Posted on 10-24-2014 02:51 PM
Here is the script I use to add our internal time server to our MAC's. Hope this helps anyone that has this issue.
#!/bin/sh
#Primary Time server for Company Macs
TimeServer1=
#Secondary Time server for Company Macs
TimeServer2=time.apple.com
# Set the primary network server with systemsetup -setnetworktimeserver
# Using this command will clear /etc/ntp.conf of existing entries and
# add the primary time server as the first line.
/usr/sbin/systemsetup -setnetworktimeserver $TimeServer1
# Add the secondary time server as the second line in /etc/ntp.conf
echo "server $TimeServer2" >> /etc/ntp.conf
#flush all the network things
/usr/sbin/systemsetup -setusingnetworktime on
/sbin/SystemStarter restart "NetworkTime"
sudo killall SystemUIServer
Posted on 10-24-2014 03:00 PM
So! My sneaking suspicion was to blame my networking team. And I was right! One of our external routers was turning away traffic from time.apple.com. They didn't want to poke a whole in it so I'm testing it with our domain NTP.
Hooray…
Posted on 10-24-2014 03:05 PM
Awesome. BTW enjoyed your session at JNUC. To be honest with you that was one of the major selling points for my company to send me. Also I found the patch on a windows server that houses the images. I can work with you on providing the details to make those changes on a server running windows.
Posted on 10-24-2014 03:24 PM
I would be super happy to get with you on that, @asegura! I've been debating installing a test JSS on a Windows VM so I can see what that whole workflow is like.
Posted on 10-25-2014 06:01 AM
Hi all,
I have a number of posts on NTP with Macs & AD.
Before changing your Macs NTP to, please verify that you're serving time from your DC's & what the source is. Usually a single DC will pull it's time from a external source, then all other DC's etc will sync with that DC.

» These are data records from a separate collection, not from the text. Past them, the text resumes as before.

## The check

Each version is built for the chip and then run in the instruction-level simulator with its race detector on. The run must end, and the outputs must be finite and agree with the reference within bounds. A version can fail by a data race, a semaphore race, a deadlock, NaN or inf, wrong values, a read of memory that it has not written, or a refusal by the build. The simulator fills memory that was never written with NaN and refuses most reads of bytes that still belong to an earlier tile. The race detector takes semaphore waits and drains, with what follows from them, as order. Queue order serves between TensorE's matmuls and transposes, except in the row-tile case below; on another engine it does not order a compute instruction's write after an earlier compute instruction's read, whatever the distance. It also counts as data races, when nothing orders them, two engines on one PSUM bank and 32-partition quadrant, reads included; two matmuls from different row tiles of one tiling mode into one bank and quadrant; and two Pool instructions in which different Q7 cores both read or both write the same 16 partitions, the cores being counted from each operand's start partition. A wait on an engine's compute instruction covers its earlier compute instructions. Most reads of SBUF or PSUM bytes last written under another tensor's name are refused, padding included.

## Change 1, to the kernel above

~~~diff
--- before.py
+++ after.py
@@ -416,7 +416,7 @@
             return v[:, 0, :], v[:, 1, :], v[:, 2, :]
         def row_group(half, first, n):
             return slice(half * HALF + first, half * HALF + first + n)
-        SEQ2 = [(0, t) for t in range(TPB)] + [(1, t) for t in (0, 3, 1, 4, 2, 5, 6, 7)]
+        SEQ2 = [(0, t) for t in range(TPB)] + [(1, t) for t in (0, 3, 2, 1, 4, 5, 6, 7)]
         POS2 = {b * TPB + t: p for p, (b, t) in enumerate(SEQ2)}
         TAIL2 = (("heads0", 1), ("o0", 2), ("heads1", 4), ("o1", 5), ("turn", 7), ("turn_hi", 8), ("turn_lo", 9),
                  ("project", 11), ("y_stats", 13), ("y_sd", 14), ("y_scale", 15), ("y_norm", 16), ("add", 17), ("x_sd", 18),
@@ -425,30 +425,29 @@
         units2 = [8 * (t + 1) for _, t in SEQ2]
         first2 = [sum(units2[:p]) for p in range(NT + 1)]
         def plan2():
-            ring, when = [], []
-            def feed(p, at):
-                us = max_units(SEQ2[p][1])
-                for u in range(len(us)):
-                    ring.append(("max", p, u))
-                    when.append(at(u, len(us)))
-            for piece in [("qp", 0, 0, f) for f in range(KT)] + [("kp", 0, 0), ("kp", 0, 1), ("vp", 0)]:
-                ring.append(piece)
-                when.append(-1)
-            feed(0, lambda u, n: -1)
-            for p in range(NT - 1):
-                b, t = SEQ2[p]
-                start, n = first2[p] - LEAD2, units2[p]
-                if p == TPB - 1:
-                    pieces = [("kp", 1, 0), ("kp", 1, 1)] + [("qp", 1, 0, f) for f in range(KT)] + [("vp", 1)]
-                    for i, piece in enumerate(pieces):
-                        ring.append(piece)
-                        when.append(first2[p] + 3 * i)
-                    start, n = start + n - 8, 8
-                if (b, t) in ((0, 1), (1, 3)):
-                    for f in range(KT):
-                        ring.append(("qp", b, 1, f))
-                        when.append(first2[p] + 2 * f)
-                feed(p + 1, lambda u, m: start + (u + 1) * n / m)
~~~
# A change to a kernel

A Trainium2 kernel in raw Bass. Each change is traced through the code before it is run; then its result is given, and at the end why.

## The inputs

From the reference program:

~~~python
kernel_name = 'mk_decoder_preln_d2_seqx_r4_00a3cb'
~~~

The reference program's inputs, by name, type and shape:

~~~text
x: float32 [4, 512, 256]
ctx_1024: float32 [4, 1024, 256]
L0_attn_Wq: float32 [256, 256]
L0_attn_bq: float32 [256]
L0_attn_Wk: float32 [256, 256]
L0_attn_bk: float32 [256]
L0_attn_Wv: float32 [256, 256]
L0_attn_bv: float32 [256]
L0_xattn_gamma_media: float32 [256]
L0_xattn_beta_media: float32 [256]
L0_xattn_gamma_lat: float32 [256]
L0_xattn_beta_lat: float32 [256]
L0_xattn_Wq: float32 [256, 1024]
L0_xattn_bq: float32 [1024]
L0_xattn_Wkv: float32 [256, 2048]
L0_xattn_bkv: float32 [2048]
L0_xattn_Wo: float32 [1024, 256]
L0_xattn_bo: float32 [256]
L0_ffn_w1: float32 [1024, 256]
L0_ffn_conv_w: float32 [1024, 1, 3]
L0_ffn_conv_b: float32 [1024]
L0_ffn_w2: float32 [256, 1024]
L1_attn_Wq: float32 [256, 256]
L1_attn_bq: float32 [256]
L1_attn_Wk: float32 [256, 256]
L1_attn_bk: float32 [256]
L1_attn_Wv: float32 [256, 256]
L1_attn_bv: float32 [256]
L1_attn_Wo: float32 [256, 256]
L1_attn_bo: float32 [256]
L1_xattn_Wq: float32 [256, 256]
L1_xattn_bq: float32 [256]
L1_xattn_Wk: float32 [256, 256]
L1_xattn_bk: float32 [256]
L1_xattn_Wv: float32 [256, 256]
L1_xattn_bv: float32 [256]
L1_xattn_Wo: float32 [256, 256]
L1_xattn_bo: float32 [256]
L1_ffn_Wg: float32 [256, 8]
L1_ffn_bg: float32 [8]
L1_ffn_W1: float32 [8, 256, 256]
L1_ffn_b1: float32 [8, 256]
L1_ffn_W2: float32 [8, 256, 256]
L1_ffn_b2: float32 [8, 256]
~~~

You can find that out by following: https://macmule.com/2013/12/14/how-to-check-your-active-directory-domains-time/
Once you have the details of that external NTP, I would advise you see if your Macs can get time from that NTP & not your DC's. Why? Well that way they can sync their time when off-WAN & still have the correct time set. (Especially pertinent with MacBooks when battery dies).
That post also links to scripts that advise on how to set & sync Macs to an NTP.